Open Secret—Trans Pacific Partnership Terms Revealed But Trade Secret Provisions Still Murky
This morning the Obama administration publicly released the previously-undisclosed text of the Trans Pacific Partnership, or TPP, revealing, among other things, the provisions related to trade secrets that had previously been discussed here. As noted in that earlier piece, the administration had said that the TPP would “provide strong enforcement systems, including, for example, civil procedures, provisional measures, border measures, and criminal procedures and penalties for commercial-scale trademark counterfeiting and copyright or related rights piracy. In particular, TPP Parties will provide the legal means to prevent the misappropriation of trade secrets, and establish criminal procedures and penalties for trade secret theft, including by means of cyber-theft…,” according to the statement from Office of the United States Trade Representative (“USTR”). The just released terms do specify that member parties must provide criminal procedures to combat trade secret theft, but it is not clear that any enhanced civil remedies will be required.
Chapter 18, at Article 18.78, addresses trade secret protections, and requires each member country to assure that “persons have the legal means to prevent trade secrets lawfully in their control from being disclosed to, acquired by, or used by others (including state-owned enterprises) without their consent in a manner contrary to honest commercial practices.” Article 18.78.1. The TPP then defines “a manner contrary to honest commercial practices” to mean “at least practices such as breach of contract, breach of confidence and inducement to breach, and includes the acquisition of undisclosed information by third parties that knew, or were grossly negligent in failing to know, that those practices were involved in the acquisition.” That article then goes on to state in Article 18.78.2 that “each Party shall provide for criminal procedures and penalties (emphasis added) for one or more of the following:
the unauthorised and wilful access to a trade secret held in a computer system;
the unauthorised and wilful misappropriation of a trade secret, including by means of a computer system; or
the fraudulent disclosure, or alternatively, the unauthorised and wilful disclosure, of a trade secret, including by means of a computer system.

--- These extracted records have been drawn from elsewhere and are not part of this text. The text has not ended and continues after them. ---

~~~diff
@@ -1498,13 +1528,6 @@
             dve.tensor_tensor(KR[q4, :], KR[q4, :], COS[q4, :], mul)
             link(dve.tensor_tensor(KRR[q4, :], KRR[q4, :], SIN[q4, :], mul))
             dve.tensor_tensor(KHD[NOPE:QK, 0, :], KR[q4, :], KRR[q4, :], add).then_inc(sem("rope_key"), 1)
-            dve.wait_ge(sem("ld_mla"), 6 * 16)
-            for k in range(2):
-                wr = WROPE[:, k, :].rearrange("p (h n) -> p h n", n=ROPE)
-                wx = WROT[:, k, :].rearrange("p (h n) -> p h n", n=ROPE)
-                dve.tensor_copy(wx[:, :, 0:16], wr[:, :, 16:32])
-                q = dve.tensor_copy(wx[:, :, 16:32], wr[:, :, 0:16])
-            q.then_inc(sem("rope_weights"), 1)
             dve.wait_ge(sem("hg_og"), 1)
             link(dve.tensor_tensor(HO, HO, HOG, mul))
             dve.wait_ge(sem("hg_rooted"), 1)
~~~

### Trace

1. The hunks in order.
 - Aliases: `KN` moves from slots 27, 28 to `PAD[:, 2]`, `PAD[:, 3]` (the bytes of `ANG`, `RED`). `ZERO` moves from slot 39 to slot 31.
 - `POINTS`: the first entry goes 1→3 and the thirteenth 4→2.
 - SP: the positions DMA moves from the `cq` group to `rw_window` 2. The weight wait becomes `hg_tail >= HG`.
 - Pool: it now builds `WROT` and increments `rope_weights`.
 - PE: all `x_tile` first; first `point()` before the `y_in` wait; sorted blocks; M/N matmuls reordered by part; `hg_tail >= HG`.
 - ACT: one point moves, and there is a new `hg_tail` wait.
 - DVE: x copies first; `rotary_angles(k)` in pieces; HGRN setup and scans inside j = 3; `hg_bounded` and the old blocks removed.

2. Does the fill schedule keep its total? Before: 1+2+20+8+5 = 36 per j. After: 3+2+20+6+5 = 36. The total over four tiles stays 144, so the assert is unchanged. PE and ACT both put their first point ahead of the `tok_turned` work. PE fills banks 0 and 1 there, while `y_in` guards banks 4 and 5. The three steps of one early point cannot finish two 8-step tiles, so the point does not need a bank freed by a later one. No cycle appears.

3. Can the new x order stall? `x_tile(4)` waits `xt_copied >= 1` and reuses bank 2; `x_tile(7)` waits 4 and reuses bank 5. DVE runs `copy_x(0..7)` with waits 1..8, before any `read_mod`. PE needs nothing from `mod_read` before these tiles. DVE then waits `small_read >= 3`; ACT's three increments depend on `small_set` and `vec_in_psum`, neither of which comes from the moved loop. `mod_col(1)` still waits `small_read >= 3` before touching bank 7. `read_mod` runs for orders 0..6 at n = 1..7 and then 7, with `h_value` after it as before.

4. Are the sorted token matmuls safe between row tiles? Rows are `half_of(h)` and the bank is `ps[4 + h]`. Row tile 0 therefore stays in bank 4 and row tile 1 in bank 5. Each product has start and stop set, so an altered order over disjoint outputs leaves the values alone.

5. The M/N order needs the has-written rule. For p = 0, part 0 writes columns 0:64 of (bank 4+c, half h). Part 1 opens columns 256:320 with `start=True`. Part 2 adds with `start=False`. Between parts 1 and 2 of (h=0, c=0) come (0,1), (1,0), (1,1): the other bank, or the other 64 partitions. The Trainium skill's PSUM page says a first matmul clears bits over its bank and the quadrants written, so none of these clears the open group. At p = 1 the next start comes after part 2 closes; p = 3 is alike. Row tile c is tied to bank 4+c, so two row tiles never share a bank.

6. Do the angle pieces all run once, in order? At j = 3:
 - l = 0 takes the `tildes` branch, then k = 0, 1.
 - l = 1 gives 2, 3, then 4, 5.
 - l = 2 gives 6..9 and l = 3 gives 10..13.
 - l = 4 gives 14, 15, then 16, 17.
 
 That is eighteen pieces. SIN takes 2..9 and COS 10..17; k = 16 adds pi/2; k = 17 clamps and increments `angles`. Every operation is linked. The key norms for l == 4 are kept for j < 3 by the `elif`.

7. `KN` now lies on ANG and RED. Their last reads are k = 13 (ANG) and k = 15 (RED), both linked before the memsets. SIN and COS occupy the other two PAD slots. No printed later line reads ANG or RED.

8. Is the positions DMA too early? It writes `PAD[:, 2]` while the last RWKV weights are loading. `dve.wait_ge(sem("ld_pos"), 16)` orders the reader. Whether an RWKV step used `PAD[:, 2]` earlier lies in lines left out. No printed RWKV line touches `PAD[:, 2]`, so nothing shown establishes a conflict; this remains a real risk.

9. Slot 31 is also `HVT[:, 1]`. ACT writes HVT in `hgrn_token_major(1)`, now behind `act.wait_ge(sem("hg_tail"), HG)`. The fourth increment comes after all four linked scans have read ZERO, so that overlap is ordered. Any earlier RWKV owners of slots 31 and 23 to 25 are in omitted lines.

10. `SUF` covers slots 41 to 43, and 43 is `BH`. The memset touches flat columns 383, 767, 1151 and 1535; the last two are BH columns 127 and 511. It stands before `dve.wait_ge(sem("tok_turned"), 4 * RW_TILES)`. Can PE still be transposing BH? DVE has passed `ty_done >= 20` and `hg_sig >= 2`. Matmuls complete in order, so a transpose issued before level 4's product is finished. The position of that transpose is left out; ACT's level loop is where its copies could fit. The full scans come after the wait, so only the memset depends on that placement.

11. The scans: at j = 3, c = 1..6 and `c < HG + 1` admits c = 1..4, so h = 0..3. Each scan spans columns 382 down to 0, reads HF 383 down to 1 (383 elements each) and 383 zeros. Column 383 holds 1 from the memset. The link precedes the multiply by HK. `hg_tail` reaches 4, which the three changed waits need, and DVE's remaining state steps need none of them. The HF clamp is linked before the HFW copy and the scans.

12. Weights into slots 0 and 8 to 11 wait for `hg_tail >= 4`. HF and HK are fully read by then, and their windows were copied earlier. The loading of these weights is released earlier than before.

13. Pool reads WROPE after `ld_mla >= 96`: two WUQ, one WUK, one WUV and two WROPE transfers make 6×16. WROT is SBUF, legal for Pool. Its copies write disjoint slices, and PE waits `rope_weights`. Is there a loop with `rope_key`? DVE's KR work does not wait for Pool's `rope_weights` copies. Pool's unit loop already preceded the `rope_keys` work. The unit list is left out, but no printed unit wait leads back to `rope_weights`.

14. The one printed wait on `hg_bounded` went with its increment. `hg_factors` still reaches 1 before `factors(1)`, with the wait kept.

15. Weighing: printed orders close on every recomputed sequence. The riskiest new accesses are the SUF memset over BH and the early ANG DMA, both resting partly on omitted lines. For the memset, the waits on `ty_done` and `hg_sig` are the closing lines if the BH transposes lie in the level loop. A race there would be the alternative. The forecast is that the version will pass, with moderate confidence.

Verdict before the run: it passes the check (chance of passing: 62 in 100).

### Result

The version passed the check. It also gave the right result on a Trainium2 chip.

While some would have wanted member nations to provide for both criminal and civil remedies so that trade secret owners might have a more direct role in enforcing their rights, the lack of direct mention in this article of civil remedies is not likely the area of greatest concern for such trade owners.
Of greater concern should be the somewhat strange language of Article 18.78.3:
With respect to the relevant acts referred to in paragraph 2, a Party may, as appropriate, limit the availability of its criminal procedures, or limit the level of penalties available, to one or more of the following cases in which:
(a) the acts are for the purposes of commercial advantage or financial gain;
(b) the acts are related to a product or service in national or international commerce;
(c) the acts are intended to injure the owner of such trade secret;
(d) the acts are directed by or for the benefit of or in association with a foreign economic entity; or
(e) the acts are detrimental to a Party’s economic interests, international relations, or national defence or national security. (emphasis added)
Let’s hope something got lost in the translation or in the printing because, reading section 2 and 3 together, it looks like member countries have to provide procedures addressing unauthorised and wilful access, misappropriation and disclosure unless those acts were undertaken for financial gain in commerce to the intended detriment of the trade secret owner, perhaps in connection with a foreign entity. If that article really means what it says, the TPP has promised nothing regarding trade secrets.